The Towers of the Sunset - L. E. Modesitt [194]
Creslin shakes himself and redirects his attention to the main storm, forcing himself to re-intensify the hammering lightnings.
Around him lie the bodies, the bodies that always seem to accumulate whenever he acts. He takes another deep breath, then looks at the black-haired squad leader. “Back to the pier.”
“Yes, ser.” Thoirkel turns. “Back to the head of the pier. We’ll hold there.”
Creslin watches as a heavy-laden cart rolls toward the pier, a single Recluce raider guiding the horse.
“The Nordlan ship!” Creslin snaps. “Last one on the left.”
“Who—” The man stops as he sees the silver hair. “Yes, ser!”
Creslin moves behind Thoirkel’s men and turns his attention from the storm to the ships along the pier. All five of them are being readied for sea.
Another cart rolls onto the pier, then another.
For a long time—Creslin is uncertain of how long, except that the fog has almost totally lifted, although the rain still lashes the port city—the carts roll onto the pier, and the cargoes are quickly stowed.

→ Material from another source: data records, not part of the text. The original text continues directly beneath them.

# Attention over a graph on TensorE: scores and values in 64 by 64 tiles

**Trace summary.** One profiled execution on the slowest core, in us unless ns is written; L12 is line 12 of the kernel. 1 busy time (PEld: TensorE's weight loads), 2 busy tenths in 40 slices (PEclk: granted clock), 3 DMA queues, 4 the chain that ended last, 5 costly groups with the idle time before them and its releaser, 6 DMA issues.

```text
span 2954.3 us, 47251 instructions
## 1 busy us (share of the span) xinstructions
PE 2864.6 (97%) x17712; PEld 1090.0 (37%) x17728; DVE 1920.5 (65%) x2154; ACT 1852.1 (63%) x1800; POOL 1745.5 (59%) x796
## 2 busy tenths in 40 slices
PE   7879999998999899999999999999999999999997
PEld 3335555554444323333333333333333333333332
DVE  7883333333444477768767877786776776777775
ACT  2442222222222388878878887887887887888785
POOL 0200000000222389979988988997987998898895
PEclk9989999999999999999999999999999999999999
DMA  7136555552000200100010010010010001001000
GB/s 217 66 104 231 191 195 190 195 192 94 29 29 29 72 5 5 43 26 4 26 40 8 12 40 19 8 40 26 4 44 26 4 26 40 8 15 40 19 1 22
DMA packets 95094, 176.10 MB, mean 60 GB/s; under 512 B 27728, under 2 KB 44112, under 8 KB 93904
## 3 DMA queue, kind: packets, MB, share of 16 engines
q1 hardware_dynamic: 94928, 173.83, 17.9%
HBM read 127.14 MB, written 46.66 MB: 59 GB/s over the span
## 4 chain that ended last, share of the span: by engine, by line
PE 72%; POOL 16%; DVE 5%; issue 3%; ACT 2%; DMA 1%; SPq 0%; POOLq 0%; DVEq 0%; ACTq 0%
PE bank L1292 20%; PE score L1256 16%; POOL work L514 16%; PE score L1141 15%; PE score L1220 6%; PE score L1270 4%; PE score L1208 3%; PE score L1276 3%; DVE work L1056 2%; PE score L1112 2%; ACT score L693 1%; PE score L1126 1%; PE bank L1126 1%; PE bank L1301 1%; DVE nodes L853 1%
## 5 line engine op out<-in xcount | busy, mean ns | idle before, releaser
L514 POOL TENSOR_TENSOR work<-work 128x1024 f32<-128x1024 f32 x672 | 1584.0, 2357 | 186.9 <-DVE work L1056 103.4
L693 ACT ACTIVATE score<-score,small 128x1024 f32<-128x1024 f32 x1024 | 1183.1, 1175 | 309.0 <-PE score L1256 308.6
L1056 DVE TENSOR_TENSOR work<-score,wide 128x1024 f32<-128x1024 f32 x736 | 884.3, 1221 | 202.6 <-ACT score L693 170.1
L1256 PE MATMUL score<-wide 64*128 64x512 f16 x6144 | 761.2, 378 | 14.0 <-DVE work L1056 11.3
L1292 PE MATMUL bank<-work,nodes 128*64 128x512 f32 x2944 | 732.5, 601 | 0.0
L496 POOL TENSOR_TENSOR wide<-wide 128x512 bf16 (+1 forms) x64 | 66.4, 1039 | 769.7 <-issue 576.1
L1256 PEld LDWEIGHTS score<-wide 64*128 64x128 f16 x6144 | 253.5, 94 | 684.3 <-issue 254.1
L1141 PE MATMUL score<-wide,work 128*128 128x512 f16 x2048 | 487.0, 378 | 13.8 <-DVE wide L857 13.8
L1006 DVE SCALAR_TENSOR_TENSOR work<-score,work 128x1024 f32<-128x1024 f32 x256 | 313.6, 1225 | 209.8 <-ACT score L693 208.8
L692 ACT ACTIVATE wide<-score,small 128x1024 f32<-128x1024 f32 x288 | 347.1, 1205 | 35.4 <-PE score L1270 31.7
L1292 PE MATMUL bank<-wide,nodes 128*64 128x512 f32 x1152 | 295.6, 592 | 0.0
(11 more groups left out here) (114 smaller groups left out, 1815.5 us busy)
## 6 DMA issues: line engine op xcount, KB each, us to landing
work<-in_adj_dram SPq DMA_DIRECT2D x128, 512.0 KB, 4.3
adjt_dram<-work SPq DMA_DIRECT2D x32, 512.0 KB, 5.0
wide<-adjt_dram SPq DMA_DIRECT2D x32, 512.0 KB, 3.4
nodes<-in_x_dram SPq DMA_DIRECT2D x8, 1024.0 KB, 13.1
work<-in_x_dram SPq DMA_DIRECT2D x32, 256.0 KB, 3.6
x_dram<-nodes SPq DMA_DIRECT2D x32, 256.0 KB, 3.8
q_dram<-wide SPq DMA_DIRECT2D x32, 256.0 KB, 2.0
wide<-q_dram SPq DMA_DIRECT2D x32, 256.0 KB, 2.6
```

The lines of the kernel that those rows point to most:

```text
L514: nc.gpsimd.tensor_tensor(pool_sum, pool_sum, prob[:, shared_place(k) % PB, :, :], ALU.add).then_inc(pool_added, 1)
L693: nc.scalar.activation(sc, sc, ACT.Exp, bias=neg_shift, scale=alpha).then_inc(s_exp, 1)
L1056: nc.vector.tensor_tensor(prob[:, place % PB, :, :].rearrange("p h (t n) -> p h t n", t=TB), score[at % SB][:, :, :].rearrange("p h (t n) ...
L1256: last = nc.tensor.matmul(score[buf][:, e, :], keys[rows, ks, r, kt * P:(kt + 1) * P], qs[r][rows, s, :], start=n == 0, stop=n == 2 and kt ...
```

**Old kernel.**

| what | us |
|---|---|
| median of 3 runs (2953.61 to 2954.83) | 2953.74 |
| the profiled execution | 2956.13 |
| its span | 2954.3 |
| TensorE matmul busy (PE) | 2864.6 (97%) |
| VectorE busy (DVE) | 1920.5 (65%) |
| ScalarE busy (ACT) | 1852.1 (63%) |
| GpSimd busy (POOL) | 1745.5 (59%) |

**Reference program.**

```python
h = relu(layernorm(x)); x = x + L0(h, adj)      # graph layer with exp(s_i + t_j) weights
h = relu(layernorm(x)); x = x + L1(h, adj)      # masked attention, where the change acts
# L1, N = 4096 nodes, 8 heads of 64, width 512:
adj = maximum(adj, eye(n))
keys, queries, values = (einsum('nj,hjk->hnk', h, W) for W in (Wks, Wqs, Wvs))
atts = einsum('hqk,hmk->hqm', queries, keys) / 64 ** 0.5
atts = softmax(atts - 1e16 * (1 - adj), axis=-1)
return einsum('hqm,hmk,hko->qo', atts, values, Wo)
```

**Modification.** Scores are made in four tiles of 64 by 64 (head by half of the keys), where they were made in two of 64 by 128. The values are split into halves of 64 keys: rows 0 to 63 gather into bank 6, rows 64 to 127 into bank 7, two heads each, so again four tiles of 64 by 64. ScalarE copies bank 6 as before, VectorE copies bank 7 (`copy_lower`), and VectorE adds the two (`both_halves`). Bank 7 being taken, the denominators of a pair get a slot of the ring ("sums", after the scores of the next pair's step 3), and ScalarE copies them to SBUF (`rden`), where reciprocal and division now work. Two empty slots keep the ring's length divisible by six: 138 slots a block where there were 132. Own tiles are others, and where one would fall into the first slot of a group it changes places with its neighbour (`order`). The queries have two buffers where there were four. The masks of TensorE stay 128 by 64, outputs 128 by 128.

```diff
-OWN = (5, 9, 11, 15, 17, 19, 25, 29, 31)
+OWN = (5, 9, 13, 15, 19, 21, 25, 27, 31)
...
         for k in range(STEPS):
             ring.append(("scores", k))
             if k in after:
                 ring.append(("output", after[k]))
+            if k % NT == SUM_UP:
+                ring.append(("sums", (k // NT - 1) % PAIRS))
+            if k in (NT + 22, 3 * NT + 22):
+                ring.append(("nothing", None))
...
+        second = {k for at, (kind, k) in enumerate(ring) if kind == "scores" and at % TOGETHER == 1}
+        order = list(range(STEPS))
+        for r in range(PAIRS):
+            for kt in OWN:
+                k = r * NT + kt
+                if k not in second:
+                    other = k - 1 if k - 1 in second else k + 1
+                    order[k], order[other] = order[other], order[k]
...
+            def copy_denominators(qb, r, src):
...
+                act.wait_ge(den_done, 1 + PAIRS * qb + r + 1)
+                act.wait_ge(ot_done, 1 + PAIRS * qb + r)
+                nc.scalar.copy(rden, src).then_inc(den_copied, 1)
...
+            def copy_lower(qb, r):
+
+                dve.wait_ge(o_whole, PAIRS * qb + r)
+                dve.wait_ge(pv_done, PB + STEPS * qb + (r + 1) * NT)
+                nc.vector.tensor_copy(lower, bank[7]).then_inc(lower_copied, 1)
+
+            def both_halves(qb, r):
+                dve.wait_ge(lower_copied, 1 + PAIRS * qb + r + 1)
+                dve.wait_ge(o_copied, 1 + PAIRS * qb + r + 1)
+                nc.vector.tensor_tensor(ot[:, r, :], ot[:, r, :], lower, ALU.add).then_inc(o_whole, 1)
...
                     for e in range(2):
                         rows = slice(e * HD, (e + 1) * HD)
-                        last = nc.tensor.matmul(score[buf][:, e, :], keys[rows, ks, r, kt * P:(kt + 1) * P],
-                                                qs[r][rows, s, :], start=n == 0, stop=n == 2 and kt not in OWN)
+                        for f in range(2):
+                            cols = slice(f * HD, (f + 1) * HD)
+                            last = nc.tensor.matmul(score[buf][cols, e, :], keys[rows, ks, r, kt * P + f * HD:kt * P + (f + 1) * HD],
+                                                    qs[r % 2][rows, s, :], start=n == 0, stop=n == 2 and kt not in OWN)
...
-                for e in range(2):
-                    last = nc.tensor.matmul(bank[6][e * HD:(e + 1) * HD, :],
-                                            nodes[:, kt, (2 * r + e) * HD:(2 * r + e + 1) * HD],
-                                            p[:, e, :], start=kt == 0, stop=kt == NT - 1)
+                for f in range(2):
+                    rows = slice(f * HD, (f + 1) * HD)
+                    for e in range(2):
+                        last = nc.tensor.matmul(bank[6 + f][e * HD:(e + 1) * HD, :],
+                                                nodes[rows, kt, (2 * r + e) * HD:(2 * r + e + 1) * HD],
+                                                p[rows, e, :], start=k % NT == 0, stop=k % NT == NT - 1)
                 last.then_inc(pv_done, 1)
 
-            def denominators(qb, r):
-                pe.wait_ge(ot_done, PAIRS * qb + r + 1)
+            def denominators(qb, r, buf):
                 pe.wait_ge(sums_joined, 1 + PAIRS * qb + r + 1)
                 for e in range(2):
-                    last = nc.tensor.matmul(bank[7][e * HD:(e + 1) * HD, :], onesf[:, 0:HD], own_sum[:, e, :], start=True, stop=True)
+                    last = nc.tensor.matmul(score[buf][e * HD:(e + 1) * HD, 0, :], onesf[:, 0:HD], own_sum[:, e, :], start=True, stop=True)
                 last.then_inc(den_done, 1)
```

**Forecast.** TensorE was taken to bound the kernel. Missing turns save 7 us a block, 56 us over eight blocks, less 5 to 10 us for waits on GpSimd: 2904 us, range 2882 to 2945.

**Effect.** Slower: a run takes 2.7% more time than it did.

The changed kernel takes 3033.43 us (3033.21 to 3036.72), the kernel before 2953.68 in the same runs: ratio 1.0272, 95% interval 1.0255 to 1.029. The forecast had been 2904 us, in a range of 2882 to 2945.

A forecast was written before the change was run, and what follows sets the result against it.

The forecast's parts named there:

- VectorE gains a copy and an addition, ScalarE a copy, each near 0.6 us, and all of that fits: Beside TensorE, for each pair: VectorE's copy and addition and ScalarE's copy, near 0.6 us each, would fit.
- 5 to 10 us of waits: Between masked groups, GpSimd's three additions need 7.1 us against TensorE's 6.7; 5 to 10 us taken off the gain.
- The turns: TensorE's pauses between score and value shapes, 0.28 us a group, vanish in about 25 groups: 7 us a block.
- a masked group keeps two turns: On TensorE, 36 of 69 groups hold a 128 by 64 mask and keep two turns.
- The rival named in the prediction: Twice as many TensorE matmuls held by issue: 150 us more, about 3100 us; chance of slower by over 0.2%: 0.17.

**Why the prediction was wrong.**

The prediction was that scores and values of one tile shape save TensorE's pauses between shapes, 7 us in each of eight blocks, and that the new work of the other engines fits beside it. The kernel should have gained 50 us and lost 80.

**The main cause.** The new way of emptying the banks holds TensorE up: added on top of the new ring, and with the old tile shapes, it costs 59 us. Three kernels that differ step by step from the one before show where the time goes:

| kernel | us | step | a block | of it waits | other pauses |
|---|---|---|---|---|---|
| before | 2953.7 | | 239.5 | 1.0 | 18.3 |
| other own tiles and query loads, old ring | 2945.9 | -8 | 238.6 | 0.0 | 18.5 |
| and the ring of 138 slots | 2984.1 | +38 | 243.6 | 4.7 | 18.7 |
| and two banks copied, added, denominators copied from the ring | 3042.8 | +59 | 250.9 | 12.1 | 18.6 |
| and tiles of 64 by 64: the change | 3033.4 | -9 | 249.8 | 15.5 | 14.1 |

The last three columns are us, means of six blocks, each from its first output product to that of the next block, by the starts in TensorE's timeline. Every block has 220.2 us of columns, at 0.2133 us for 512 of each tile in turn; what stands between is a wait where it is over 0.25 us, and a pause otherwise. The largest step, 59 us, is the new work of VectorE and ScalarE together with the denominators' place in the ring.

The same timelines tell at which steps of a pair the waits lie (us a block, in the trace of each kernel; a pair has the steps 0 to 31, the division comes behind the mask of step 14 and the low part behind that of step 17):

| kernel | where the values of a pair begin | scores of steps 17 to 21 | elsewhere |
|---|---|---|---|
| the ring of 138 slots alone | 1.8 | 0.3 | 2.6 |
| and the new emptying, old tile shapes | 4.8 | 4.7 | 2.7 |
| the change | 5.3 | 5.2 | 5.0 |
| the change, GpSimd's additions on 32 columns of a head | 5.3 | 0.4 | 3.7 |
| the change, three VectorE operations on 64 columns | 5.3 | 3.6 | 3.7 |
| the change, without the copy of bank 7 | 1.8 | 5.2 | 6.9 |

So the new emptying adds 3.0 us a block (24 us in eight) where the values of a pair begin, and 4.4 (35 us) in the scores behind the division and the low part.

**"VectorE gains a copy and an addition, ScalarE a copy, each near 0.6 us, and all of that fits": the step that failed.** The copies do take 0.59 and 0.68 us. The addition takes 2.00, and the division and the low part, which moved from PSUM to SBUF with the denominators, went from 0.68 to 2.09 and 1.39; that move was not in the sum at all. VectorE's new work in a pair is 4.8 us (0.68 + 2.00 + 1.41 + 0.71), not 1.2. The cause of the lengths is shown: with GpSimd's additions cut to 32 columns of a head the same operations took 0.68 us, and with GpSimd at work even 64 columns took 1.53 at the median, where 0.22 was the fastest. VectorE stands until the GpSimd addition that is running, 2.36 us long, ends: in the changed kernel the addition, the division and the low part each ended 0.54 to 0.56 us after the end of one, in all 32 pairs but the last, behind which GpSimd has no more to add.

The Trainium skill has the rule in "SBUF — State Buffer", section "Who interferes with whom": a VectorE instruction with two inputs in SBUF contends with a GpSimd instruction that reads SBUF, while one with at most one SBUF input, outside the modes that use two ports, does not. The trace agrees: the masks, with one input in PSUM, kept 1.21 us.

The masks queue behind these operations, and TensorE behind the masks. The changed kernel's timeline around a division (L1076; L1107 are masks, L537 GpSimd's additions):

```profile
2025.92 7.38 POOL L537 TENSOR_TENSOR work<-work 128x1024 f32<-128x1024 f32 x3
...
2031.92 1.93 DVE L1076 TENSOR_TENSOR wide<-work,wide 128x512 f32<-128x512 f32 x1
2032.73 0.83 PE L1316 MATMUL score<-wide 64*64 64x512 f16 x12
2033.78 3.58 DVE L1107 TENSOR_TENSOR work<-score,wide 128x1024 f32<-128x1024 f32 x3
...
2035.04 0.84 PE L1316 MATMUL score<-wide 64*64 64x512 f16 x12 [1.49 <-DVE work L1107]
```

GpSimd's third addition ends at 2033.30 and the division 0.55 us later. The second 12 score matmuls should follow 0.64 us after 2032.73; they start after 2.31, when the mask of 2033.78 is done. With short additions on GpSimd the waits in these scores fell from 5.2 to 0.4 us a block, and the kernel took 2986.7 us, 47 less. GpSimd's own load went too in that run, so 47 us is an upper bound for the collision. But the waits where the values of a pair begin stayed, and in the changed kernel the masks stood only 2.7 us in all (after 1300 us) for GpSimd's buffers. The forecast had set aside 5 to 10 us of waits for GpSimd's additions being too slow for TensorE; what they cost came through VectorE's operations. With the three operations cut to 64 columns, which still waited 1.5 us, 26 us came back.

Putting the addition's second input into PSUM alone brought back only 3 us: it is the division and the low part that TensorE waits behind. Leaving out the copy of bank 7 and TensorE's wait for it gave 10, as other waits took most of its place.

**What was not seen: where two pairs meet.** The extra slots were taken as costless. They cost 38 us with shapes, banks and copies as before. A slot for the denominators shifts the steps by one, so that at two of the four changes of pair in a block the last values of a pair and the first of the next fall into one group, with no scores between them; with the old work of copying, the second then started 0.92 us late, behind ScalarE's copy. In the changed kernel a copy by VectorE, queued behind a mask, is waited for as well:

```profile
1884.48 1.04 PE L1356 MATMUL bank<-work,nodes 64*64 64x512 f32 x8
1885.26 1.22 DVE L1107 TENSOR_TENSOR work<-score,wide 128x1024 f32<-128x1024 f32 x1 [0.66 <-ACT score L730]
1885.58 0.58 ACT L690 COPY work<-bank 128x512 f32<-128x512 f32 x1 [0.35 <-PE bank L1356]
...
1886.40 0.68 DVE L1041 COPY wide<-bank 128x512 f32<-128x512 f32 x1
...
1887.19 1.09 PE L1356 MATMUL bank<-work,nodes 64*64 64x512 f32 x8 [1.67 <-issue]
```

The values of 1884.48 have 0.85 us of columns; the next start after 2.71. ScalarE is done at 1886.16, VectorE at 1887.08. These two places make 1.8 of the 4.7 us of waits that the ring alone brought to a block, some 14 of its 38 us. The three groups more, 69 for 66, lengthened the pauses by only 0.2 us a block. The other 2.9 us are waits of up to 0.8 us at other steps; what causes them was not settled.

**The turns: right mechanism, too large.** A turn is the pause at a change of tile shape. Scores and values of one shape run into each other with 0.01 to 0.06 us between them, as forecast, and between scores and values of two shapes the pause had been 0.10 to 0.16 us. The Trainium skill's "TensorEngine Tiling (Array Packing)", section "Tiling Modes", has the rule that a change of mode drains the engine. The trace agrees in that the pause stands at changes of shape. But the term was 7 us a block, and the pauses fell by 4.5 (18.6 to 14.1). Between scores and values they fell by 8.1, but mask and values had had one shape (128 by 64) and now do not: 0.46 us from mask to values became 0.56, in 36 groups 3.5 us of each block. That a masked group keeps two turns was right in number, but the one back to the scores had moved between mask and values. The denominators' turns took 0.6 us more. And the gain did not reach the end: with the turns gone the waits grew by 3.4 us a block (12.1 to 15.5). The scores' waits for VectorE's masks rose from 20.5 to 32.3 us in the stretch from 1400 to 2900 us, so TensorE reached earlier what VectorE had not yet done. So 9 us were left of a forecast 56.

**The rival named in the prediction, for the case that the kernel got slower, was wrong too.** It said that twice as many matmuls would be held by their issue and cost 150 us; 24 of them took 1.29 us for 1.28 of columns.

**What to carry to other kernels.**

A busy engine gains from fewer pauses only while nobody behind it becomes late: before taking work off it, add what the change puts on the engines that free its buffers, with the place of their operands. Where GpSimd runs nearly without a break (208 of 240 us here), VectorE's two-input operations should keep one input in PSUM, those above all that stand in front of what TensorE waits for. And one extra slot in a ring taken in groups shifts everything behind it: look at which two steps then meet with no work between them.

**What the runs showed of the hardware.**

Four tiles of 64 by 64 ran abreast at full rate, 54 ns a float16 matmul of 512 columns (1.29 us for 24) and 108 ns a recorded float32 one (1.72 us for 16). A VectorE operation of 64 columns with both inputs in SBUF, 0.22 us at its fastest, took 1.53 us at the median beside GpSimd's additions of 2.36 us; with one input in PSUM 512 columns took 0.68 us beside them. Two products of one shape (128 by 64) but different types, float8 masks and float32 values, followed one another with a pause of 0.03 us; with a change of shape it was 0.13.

A flash of white grabs at Creslin’s senses, and he probes farther uphill, toward the keep, where a point of white flickers and builds—from either one of the wizards who has escaped or from a third. With a deep breath, Creslin builds the storm cell just to the west of the keep, until it is darker than night, until the lightnings flash within. Then he releases his hold, while directing that force toward the keep.
Craacckkk!
Even Creslin pauses at the flare, and at the rending and crumbling of stone. Despite the downpour, the flames and smoke begin to grow and rise from the pile of shattered white stone above the harbor.
Creslin is no longer watching as once more his guts spill, although he has walked to the edge of the pier and manages to foul only the harbor. Blackness wavers before his eyes, as if he were blind. He takes a deep breath, then another.
“Gee-ah. Move, beast!”
Slowly he turns, feeling his way, using his senses to guide him along the edge of the pier toward the Dawnstar.
“You all right, ser?”
“Just hold the pier, Thoirkel. I won’t be much more help.”
“We’ll scarce be needing more, I think.”
“. . . look at that!”
Though unseeing, Creslin needs no eyes to sense the destruction he has wrought, nor to know that Megaera must feel some of his discomfort. Step by step, he makes his way back along the pier and onto the Dawnstar, sensing, as he walks, how all has been seized; the horses being boarded in the makeshift stalls, the barrel upon barrel of grains and foodstuffs stored in the holds, the rest of the goods, seized under the cover of the storm, securely stowed away.
“You all right, your grace?” Freigr meets him at the Dawnstar’s railing.
“I’ve been better. How does it look?”
“The Nordlan schooner is pulling clear now, and Byrem is almost ready with the Hamorian.”
“The Lydians?”
“Won’t be too long.”
Rubbing his splitting forehead, Creslin sinks into a heap on the ladder leading to the helm. “We may have to leave quickly. Can you pass the word to finish up?”
“Make ready for departure! Set sails!” Freigr orders.
“No one’s headed to the harbor. You sure?”
“I’m sure. Remember, we still have to reach Land’s End.”
“That is that. But who would follow us on the high seas?”
“No one, I hope. Because there’s not much else we can do.”
Creslin sits sightlessly on the ladder as the seven ships glide northward on the dying winds of the storms he has built.
Few on the Dawnstar look at the exhausted man in green leathers, even after Cape Frentalia has become less than a dark smudge in the evening’s distance.
CXXXV
MEGAERA SAYS NOTHING, but she doesn’t have to.
Creslin can sense her churning feelings and disapproval, and has since long before his small fleet returned to Land’s End. They sit at opposite sides of the table.
Lydya glances from Megaera’s drawn face to Creslin’s impassive one and back again: Hyel enters and sits down, followed by Shierra.
Creslin looks pointedly from Hyel to Shierra, who flushes before laying the ornate scroll on the table.